I’ve never really given or asked for a lot of advice. Cynically maybe, it feels like when I’ve been asked for advice, it isn’t really that they want advice. They want me to tell them that what they want to do is right rather than really wanting advice.
And I’m a researcher by personality and by job. This means that I tend to go looking for ideas and answers myself more than asking for advice. Some of this might have come from my mother who passed on the words of her father:
Your helping hand is at the end of your arm.
Not in the sense of never needing help, but more that I had to at least try to solve situations on my own instead of looking for someone else to fix things for me.
From my dad:
Learn something new every day
He was a voracious reader and passed that on to me.
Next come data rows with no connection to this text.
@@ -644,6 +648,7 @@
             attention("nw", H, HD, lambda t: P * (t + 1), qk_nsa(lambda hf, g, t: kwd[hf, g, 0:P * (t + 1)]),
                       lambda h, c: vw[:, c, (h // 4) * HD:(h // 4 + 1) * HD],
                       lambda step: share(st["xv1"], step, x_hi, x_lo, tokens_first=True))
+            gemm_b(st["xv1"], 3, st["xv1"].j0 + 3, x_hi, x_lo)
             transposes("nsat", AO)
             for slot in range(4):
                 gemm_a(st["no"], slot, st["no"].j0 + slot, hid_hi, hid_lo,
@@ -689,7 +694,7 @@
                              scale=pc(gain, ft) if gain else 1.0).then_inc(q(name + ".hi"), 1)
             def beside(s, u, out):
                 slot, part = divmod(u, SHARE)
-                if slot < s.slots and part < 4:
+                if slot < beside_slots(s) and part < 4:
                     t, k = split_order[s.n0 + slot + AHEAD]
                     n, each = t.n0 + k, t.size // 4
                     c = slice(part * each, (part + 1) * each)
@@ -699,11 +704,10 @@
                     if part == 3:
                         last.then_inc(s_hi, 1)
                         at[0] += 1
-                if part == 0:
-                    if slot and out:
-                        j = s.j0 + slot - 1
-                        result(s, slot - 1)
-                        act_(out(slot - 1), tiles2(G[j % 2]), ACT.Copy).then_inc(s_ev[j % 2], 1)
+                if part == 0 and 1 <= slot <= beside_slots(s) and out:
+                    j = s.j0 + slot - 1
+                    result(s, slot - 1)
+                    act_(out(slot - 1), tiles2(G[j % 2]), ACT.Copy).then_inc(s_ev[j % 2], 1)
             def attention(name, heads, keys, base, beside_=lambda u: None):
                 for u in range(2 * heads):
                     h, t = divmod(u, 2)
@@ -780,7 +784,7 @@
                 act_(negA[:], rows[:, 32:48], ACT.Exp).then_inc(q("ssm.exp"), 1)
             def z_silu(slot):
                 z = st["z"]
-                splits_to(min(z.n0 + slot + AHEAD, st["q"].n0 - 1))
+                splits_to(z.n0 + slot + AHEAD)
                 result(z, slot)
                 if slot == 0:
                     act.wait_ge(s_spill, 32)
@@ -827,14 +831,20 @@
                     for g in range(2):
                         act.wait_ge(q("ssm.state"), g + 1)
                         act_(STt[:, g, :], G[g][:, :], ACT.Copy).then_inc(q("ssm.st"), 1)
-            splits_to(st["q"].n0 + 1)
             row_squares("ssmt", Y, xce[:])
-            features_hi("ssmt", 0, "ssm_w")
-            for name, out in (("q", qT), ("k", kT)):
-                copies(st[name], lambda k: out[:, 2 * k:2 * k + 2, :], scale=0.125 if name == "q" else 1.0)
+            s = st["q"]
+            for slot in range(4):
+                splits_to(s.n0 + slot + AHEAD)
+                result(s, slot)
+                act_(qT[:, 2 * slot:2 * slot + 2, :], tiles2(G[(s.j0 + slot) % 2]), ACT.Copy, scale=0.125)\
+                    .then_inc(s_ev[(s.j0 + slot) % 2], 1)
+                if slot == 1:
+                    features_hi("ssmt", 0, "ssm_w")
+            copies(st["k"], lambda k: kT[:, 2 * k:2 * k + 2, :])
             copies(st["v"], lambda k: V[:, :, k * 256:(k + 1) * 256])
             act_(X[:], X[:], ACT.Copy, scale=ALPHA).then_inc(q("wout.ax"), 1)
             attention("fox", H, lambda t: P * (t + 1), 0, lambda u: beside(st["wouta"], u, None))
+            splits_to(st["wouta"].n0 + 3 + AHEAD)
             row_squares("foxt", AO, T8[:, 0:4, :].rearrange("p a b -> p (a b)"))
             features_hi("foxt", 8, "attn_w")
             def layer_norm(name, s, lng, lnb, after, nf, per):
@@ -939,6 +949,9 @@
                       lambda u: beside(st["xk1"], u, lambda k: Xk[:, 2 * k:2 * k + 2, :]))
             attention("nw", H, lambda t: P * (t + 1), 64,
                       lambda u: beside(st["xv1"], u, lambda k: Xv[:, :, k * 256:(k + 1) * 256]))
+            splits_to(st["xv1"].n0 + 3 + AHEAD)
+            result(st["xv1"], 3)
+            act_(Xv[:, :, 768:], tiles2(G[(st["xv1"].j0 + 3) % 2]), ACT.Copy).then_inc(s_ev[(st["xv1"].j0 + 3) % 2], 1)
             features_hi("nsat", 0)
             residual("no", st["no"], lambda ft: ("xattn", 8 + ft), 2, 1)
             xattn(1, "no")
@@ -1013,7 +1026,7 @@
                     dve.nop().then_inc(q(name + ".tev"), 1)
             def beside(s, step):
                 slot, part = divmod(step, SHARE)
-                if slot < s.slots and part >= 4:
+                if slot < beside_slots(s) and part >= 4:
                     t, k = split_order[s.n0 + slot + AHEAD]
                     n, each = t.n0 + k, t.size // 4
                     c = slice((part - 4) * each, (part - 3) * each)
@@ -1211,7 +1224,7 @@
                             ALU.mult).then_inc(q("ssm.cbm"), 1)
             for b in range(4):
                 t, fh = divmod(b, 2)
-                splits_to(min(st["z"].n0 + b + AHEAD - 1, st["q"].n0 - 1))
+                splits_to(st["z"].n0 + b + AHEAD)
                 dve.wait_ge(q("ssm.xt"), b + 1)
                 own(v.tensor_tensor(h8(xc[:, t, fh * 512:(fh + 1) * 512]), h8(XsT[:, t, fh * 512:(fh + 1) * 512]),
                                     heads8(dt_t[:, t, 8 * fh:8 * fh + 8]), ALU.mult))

He always insisted that people got old because they stopped learning and growing. He taught me to love learning just for the sake of learning and I still take random classes just to learn about something new.
During the crazy days of babies, my mantra that I used was
This too shall pass
I’ve brought that back a lot in the past year. It’s not working nearly as well as it used to, but I still try to keep some perspective that life will not always be like it is now in the world. I can’t live believing that the things that we want won’t will never be within our grasp again.
For BDSM, and particularly D/s, some of the above actually work. I still try to learn more about what we do and new ideas and things to try, and to remember that life interfering one day doesn’t mean that the next day won’t be better.
But, I think the best advice I’ve ever seen is that you have to be yourself and there is not only one right way to do any of this. It all depends on the relationship and the people involved and the kinks and so much more. If anyone tells you that their way is the “only” way?
I just would move on. And find your own way. That’s Charmer’s advice.